The Trump administration’s announcement last Friday of new tariffs on some metals-using manufactures imports was greeted with the predictable combination of chuckles and gloating from the economists, think tank hacks, and Mainstream Media journalists who keep insisting that all such trade curbs are self-destructive whenever they’re imposed.

If the critics bothered to look at the new official data on multi-factor productivity, however, they’d stop their victory laps in their tracks. For the Labor Department’s latest report on this broadest productivity measure utterly trashes their claims that the tariffs slapped on metals in early 2018 – which unofficially launched the so-called Trump trade wars – have backfired by undercutting most domestic American manufacturing.

In fairness, the Trump administration itself gave the trade and globalization cheerleaders lots of evidence for their triumphalism. Specifically, the levies were justified with statistics showing that various categories of goods made primarily of tariff-ed steel and aluminum had seen major surges of imports since the duties began. The obvious conclusion? Foreign-based producers of these products were capitalizing on their cheaper metals available to their factories to undersell their U.S.-based competition.

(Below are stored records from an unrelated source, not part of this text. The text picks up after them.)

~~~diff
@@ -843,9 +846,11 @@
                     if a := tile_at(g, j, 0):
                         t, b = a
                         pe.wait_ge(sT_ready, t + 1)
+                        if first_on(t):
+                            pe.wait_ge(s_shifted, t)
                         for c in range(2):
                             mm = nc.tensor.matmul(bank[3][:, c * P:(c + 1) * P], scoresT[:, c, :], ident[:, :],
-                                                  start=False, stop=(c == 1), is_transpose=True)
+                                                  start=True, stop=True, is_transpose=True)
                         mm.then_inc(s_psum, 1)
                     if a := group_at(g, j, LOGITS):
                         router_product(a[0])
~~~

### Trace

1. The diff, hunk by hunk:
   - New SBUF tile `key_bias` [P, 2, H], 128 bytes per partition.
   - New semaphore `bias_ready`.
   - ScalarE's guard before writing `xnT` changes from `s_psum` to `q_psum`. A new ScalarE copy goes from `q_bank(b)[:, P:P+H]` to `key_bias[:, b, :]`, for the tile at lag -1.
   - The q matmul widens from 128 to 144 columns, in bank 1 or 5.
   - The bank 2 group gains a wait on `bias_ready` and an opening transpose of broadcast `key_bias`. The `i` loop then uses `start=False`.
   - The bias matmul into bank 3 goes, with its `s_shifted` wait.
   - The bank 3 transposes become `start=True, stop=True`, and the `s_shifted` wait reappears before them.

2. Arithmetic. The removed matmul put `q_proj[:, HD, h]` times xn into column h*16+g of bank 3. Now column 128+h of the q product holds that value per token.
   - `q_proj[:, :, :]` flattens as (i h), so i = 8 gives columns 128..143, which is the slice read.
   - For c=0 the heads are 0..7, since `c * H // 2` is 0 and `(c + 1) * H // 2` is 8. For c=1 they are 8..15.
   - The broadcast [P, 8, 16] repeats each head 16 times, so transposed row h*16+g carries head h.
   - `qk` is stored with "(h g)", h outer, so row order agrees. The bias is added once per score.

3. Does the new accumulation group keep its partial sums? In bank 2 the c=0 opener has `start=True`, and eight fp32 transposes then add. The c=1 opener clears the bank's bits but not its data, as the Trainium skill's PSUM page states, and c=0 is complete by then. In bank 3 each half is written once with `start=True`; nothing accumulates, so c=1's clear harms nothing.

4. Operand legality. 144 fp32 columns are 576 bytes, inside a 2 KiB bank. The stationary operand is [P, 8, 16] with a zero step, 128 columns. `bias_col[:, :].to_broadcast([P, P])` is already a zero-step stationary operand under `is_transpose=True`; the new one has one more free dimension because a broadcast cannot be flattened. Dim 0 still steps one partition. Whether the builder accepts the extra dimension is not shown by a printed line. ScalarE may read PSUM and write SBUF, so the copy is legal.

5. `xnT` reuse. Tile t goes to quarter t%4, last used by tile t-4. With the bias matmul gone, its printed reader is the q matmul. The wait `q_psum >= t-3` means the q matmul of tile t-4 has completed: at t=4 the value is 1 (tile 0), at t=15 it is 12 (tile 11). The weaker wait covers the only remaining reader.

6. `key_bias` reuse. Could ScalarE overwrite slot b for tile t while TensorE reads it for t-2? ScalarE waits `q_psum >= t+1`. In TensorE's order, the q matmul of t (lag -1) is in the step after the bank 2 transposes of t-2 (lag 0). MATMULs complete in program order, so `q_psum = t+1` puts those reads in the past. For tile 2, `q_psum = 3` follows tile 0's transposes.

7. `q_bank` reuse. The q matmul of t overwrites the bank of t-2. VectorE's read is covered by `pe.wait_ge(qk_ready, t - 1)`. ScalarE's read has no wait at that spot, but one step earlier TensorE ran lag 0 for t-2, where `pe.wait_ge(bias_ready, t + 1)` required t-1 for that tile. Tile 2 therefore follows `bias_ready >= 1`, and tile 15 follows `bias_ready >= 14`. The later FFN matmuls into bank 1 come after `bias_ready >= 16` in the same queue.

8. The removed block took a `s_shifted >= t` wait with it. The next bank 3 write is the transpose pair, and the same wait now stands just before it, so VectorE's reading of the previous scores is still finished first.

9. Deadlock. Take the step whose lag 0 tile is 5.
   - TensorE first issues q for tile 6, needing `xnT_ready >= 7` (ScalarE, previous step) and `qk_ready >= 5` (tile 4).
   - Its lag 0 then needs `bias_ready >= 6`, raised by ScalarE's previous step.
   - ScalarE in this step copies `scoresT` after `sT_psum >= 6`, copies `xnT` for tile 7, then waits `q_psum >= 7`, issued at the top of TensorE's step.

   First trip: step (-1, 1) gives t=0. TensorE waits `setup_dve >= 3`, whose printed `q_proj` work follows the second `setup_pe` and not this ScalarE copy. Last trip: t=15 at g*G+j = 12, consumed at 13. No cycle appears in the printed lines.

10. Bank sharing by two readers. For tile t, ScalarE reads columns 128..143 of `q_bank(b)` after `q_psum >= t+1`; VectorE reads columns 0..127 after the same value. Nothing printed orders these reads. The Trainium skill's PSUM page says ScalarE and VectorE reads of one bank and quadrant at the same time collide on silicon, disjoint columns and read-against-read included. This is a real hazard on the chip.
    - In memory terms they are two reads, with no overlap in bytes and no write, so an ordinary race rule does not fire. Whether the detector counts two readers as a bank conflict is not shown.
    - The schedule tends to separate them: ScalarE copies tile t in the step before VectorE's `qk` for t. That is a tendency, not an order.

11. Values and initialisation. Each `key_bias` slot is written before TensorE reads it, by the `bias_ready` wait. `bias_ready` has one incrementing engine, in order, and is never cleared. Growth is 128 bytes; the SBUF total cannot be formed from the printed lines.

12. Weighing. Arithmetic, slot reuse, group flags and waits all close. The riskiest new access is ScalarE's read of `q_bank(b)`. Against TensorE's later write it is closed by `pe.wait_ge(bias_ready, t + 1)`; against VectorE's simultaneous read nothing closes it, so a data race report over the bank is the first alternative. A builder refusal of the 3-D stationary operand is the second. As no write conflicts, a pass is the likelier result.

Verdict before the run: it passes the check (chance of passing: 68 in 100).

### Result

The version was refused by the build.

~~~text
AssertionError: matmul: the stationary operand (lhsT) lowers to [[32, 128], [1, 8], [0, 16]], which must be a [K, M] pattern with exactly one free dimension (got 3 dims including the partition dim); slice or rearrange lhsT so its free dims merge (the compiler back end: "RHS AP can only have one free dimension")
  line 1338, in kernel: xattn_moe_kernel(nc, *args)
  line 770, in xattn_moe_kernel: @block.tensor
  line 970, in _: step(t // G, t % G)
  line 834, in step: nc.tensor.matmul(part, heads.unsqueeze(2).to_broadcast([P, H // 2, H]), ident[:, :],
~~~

As a result, Mr. Trump decided to tariff some of these final products, too – to erase the advantage created for imports from less expensive steel and aluminum.

So in one sense, it’s tough to blame tariff critics for feeling vindicated about predictions that the metals levies might boost the metals-producing sectors themselves, but injure the far larger metals-using sectors. Ditto for their warnings that in an economy with so many connected industries, protection for one or a few would inevitably spur calls for such alleged favoritism by others, threatening a consequent loss of efficiency for all of manufacturing and even the entire economy.

Examine the issue in more detail, though, and you see that it’s entirely possible to arrive at radically different conclusions. For example, the new tariffs appear to be imposed on a limited set of products, and none of them (e.g., nails, tacks, wires, cables, even aluminum auto stampings) qualifies as a major industry. In other words, the chief metals-using industries, like motor vehicles and parts overall, aerospace, industrial machinery (many of which have been complaining loudly about the metals tariffs, even though their overall operational costs have been barely affected) were left out.

Finally in this vein, and as the critics imply, the new Trump tariffs also make the case for trade curbs on any final products whose significant inputs receive duties. Why indeed strap otherwise competitive domestic producers with higher prices for materials, parts, and components? This practice has been a major flaw in the U.S. trade law system, which has prioritized legal over economic and industrial considerations, since its founding. And in fact, my old organization, the U.S. Business and Industry Council, has been urging this reform since at least 2008.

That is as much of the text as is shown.